Menurut Plato8, pendidikan jiwa, raga, estetika akan membuat siswa laki-laki akan semakin belajar lebih jantan , lebih perasa dan peka terhadap situasi, lebih berharmoni, dan lebih menyatunya satunya kata dan tindakan. Dalam kehidupan laki-laki, setiap bagian membutuhkan harmoni dan keteraturan. Karakter bukan buku pelajaran tetapi objek utama pendidikan bangsa Yunani-Atena

  1. APAKAH IDEALISME ITU ?

Kosa kata Idealism muncul karena teori-teori Plato membangun doktrin mengenai “ideas” atau gagasan-gagasan yang ideal dalam terminologi kepustakaan9 Idealism memandang realita sesungguhnya adalah mental dan spiritual10 sehingga realita bagaimanapun juga tergantung dan tidak bisa lepas dari pikiran manusia berdasar pengalamannya. Bahkan lebih ekstrim lagi, realita itu hanya ada dalam pikiran manusia. Tekanan lebih ke pusat peran ideal atau spiritual dalam interpretasi pengalaman dan realita itu ada secara esensial sebagai prinsip atau kesadaran11.

Pusat doktrin Plato12, dunia yang tampak dan kita rasakan dalam beberapa hal cacad dan berisi kesalahan, kecuali bentuk dan gagasan yang bersifat abadi, tidak brubah. Diantara obyek abstrak yang penting ini adalah kebaikan, keindahan, kebesaran, kesukaan, kesamaan. Dalam pemikiran filosofi, Idealism bertentangan dengan materialism13 dan juga berseberangan dengan Realism.

Namun, menurut Sharlow14, Idealisme pada dasarnya tidak menyangkal realitas “the observable world” Apa yang manusia lihat, sentuh, rasakan, dan dengar bukan tidak ada sama sekali dalam “the observable world”. Maka Sharlow membedakan,

  • Subjective Idealism.

        • Paling langsung menjelaskan Idealism dan paling terkenal dimana pandangan tehadap sebuah realita adalah sebuah konstruk dari isi pikiran yang mengamatinya.

    • Absolute Idealism.

          • Memandang eksistensi sebuah realita tergantung kepada realitas mental dibanding pada isi mental individu yang mengamatinya. Perbedaan dengan Subjective Idealism terletak pada gambaran pada pikiran mengenai realita yang dihadapi.

        • Pluralistic Idealism

              • Ada beberapa pemiikiran individu yang secara bersama-sama mendukug sebuah eksistensi. Pluralistic idealism berbeda dari Absolute Idealism karena memandang realita adalah pikiran individu bukan abosul.
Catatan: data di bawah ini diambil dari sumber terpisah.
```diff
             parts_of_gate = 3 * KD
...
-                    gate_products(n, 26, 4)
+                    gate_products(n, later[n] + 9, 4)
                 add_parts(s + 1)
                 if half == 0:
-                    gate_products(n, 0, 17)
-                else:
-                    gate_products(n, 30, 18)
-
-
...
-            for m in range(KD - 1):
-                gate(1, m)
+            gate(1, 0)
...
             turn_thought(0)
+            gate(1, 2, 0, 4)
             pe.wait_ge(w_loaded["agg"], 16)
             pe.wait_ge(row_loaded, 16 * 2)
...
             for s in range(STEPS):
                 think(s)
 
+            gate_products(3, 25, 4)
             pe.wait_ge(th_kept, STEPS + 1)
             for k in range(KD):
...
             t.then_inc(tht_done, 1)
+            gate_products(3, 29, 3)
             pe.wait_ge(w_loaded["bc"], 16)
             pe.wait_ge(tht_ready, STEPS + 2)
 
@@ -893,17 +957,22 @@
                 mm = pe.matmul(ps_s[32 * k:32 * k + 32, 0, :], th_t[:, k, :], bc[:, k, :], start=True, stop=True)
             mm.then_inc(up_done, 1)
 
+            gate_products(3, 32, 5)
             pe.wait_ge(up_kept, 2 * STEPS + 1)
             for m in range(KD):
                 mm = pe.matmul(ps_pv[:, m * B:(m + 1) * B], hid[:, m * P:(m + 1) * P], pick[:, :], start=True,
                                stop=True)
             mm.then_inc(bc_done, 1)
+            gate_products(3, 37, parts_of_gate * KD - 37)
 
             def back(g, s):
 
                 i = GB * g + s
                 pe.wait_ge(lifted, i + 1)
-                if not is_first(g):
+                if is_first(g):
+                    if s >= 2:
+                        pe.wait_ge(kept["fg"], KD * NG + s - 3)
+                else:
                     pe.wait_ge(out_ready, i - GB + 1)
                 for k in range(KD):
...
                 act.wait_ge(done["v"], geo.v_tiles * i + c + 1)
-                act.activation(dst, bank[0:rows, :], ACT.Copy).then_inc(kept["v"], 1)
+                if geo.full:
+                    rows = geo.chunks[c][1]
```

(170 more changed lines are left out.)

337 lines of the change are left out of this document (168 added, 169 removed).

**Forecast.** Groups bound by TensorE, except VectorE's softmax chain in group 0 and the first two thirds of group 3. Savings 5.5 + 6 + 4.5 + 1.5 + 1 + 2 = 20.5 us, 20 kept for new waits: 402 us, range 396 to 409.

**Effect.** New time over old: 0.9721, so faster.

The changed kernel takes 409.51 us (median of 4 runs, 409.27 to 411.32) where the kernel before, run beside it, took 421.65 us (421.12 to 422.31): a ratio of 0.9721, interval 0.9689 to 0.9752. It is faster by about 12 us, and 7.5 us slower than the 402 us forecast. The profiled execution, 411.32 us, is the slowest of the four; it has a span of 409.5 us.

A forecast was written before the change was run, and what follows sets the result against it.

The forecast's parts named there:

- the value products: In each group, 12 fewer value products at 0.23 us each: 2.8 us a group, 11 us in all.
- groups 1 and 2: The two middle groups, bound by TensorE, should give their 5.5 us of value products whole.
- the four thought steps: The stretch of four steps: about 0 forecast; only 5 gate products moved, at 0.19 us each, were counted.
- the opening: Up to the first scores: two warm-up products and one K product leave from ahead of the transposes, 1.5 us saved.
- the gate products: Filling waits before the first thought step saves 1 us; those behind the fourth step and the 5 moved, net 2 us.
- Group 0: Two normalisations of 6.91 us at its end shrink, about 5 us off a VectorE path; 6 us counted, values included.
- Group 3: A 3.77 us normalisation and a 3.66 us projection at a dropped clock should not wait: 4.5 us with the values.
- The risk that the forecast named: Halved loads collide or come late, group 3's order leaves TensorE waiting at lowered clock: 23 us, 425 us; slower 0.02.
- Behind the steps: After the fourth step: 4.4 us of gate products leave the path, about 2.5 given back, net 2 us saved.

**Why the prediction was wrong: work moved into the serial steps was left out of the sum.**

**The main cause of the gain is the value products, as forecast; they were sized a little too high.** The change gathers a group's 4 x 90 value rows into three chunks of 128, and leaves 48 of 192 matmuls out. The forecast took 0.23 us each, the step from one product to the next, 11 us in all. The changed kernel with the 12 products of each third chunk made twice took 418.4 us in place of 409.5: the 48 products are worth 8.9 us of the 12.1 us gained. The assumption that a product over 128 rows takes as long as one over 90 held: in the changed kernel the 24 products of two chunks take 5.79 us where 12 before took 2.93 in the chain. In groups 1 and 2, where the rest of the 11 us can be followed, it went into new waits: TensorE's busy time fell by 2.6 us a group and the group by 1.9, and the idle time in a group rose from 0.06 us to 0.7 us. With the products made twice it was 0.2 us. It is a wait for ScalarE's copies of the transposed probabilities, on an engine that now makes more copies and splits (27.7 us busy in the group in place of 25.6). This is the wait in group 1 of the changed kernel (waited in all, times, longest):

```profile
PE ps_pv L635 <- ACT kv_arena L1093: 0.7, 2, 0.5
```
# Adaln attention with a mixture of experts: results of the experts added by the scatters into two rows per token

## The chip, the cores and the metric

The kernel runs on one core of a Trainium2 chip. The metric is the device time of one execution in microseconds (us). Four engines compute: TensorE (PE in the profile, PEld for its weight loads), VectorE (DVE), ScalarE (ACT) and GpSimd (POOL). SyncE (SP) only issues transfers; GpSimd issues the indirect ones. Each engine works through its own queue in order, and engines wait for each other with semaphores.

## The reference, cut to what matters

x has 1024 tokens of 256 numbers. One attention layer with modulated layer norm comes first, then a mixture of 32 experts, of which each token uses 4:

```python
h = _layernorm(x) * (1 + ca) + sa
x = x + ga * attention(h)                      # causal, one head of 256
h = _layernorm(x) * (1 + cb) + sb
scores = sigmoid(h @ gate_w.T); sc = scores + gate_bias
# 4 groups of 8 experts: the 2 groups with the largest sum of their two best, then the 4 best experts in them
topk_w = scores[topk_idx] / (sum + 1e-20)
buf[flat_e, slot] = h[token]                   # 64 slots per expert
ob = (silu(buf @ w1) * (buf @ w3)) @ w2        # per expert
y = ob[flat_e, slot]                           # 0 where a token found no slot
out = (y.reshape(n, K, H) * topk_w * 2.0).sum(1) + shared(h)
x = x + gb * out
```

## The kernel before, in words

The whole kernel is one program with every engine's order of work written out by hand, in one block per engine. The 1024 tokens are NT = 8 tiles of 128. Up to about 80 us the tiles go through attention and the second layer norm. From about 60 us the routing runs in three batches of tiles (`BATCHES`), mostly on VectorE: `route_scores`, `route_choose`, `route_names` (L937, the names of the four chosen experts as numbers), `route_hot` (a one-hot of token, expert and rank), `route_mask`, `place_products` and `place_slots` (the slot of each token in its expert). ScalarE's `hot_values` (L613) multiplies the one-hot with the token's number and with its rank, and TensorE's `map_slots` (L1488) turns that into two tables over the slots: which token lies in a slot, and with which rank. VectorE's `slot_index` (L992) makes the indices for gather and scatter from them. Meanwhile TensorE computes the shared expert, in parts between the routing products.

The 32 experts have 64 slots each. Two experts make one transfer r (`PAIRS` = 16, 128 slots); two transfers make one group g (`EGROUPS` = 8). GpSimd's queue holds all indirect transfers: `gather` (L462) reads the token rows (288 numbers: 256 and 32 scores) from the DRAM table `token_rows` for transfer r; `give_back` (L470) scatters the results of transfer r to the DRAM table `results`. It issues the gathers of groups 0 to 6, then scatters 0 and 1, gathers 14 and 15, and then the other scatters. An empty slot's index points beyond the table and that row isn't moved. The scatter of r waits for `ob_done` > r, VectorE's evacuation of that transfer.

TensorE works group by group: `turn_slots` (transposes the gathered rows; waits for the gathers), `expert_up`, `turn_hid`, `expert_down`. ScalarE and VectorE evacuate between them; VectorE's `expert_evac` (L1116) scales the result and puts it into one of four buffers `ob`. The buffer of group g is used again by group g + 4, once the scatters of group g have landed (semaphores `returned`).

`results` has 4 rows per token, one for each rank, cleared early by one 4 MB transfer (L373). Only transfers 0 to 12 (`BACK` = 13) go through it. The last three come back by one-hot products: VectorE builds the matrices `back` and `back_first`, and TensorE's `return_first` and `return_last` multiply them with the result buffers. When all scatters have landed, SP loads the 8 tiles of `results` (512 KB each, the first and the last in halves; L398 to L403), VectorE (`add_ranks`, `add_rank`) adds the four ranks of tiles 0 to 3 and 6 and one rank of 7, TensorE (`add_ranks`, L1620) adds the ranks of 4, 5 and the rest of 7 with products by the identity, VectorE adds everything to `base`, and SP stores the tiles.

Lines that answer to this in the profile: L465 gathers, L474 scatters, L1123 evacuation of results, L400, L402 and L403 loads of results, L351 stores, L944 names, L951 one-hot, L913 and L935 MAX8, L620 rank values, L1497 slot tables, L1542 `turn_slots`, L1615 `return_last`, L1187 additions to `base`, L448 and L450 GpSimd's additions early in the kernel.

            • Dalam The Republic15, Plato percaya bahwa ada dua dunia. Pertama adalah dunia spiritual atau dunia mental yang bersifat abadi, permanen, berurutan, teratur, dan universal. Ke dua dunia penampakan yaitu dunia pengalaman melalui penglihatan, sentuhan, bau, rasa, dan suara yang sifatnya berubah, tidak sempurna, dan tidak teratur. Pembagian ini berdasar hakekat dualitas manusia, yaitu Jiwa dan Raga. Reaksi terhadap apa yang dirasakan segera oleh manusia lebih banyak berpusat pada pisik dan dunia sensori. Plato menguraikan masyarakat impian dimana pendidikan semua keindahan dan kesempurnaan terhadap jiwa dan raga yang mereka mampu sebagai sesuatu yang ideal.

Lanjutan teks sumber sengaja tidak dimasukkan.